Diamondback doesn't report fourth-quarter earnings until Feb. 23, so the move in the stock price likely mirrored the rise in oil prices to start 2022.
Since the beginning of 2022, oil prices have risen nearly 20%, from $76 per barrel to about $91 as of this writing. So it's perhaps no coincidence that a pure-play exploration and production company like Diamondback saw its stock rise by nearly the same amount.
The company sold off its Williston Basin assets back in October, as well as some gas-gathering and water midstream assets, to become a pure play in the low-cost Delaware and Midland basins of the Permian Shale.
Diamondback has also been paying down debt in 2021. With the remaining assets in its most efficient basins, the company is primed to make big-time cash flows in 2022 should oil maintain its high prices. At $80 per barrel, management projects $3.5 billion in free cash flow for 2022. At $90 per barrel, that figure would surge to $3.9 billion, versus just a $23.6 billion market cap today.
Given the better-than-expected demand amid the strong U.S. economy, lower investment in oil exploration on the part of producers, and tensions between big producer Russia and Ukraine, oil prices have been on the rise, with some analysts predicting $100 oil in short order.
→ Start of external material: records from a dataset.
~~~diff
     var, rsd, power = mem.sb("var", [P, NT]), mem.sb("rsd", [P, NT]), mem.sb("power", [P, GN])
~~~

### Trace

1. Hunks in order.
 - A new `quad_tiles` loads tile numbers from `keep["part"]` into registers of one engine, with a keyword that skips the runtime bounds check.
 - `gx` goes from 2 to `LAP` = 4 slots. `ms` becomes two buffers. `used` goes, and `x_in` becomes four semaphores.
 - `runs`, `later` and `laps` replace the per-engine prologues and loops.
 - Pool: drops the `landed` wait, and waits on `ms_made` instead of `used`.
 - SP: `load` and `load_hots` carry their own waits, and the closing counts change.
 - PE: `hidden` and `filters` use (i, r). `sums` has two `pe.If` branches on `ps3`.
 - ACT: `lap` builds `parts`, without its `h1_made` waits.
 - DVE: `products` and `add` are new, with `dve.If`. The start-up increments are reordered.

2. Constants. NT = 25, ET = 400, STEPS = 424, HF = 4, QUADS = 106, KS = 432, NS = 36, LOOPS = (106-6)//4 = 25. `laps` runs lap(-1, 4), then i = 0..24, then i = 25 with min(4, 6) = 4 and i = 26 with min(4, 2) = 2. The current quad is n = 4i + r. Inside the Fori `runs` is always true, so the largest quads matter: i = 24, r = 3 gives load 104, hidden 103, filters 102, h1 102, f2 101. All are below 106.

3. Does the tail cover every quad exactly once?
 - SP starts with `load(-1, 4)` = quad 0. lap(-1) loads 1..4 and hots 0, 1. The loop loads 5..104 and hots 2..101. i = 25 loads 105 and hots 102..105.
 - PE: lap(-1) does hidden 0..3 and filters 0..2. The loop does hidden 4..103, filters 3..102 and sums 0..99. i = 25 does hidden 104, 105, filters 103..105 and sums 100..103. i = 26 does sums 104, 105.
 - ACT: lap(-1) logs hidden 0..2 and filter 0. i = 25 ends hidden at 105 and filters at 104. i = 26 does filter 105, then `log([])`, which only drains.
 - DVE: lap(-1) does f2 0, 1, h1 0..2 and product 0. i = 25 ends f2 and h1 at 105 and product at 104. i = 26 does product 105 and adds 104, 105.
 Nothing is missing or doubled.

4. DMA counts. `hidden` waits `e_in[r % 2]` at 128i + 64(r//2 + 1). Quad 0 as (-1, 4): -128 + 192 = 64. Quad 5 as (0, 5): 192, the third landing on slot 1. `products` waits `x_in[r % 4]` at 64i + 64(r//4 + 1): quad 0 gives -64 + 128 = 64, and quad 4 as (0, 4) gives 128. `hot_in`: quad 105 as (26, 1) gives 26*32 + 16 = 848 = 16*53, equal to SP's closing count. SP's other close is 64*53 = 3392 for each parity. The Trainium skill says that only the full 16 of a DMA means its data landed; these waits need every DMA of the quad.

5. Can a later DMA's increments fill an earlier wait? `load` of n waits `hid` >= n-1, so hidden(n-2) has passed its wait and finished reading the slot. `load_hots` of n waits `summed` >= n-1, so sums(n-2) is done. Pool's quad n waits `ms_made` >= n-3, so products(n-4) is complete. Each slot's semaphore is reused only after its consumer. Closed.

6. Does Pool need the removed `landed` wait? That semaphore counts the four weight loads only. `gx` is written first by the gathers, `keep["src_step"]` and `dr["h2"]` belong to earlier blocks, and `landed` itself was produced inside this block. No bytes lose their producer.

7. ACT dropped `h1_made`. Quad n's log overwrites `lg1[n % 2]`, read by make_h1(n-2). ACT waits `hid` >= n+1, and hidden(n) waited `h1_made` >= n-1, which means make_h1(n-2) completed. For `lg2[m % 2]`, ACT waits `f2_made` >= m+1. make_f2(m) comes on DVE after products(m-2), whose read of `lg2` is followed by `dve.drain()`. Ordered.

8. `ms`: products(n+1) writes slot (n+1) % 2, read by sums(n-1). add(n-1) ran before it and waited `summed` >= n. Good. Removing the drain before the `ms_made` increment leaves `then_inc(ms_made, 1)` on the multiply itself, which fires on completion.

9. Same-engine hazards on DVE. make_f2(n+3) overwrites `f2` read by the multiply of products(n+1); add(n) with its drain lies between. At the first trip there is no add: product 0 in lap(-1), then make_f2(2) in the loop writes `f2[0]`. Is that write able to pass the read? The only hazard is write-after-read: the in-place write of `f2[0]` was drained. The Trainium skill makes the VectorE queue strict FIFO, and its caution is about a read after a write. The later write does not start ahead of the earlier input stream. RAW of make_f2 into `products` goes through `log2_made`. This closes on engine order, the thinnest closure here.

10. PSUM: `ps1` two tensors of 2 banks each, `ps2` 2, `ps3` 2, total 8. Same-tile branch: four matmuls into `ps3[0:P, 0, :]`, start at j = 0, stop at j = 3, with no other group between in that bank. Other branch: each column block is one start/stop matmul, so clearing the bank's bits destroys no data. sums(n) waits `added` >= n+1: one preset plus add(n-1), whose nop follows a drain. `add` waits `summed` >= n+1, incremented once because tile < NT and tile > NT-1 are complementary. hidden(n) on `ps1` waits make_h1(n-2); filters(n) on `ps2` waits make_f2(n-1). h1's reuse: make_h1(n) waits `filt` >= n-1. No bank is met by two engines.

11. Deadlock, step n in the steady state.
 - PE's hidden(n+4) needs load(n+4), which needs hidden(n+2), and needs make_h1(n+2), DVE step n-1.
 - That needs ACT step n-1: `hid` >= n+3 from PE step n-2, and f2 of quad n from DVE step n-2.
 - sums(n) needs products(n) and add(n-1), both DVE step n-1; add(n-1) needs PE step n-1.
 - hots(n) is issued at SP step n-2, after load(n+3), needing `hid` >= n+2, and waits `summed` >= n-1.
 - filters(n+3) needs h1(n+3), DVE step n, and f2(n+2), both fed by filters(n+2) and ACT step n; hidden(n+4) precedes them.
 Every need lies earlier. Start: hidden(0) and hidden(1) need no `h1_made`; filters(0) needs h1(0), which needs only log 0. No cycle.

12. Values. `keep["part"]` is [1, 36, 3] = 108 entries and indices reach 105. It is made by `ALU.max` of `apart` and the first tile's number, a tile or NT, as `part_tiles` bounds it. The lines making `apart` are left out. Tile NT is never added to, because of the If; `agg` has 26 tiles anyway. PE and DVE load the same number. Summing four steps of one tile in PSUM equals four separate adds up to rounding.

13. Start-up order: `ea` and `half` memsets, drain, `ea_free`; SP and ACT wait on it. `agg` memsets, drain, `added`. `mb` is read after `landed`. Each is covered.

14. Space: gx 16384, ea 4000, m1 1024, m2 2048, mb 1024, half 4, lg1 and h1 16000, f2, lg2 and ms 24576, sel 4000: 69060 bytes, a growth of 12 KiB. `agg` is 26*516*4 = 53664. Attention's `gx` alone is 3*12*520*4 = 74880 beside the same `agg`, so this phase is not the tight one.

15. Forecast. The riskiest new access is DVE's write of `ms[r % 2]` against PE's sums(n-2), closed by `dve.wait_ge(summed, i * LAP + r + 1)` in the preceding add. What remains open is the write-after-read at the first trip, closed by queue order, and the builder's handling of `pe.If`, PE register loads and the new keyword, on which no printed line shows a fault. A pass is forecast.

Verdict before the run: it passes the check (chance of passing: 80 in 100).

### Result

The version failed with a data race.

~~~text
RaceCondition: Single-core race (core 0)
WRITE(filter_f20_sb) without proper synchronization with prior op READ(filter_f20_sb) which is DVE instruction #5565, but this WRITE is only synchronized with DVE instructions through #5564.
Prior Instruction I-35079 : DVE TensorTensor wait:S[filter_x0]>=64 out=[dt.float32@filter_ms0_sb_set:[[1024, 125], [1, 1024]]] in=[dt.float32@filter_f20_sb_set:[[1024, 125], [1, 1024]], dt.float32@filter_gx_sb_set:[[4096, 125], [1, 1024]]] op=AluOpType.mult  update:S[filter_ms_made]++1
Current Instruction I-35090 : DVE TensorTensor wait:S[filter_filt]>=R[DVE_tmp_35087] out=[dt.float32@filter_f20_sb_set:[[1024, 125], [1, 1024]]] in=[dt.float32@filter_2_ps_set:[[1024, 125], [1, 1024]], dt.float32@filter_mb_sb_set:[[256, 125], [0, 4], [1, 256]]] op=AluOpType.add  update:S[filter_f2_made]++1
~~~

Now that Diamondback has shored up its balance sheet, management is going to raise returns to shareholders in 2022. The company recently raised its fixed dividend to $2 annually, up from $1.85 last year, and now forecasts returning up to 50% of free cash flow to shareholders in either variable dividends or share repurchases, with the rest going to further debt paydown.
Low-cost shale players seem like good bets as long as oil prices stay high, and Diamondback is definitely one of several top-tier pure shale plays after its divestitures. If you believe in a sustained high oil price or want to hedge against a further price shock, investors could do worse than Diamondback.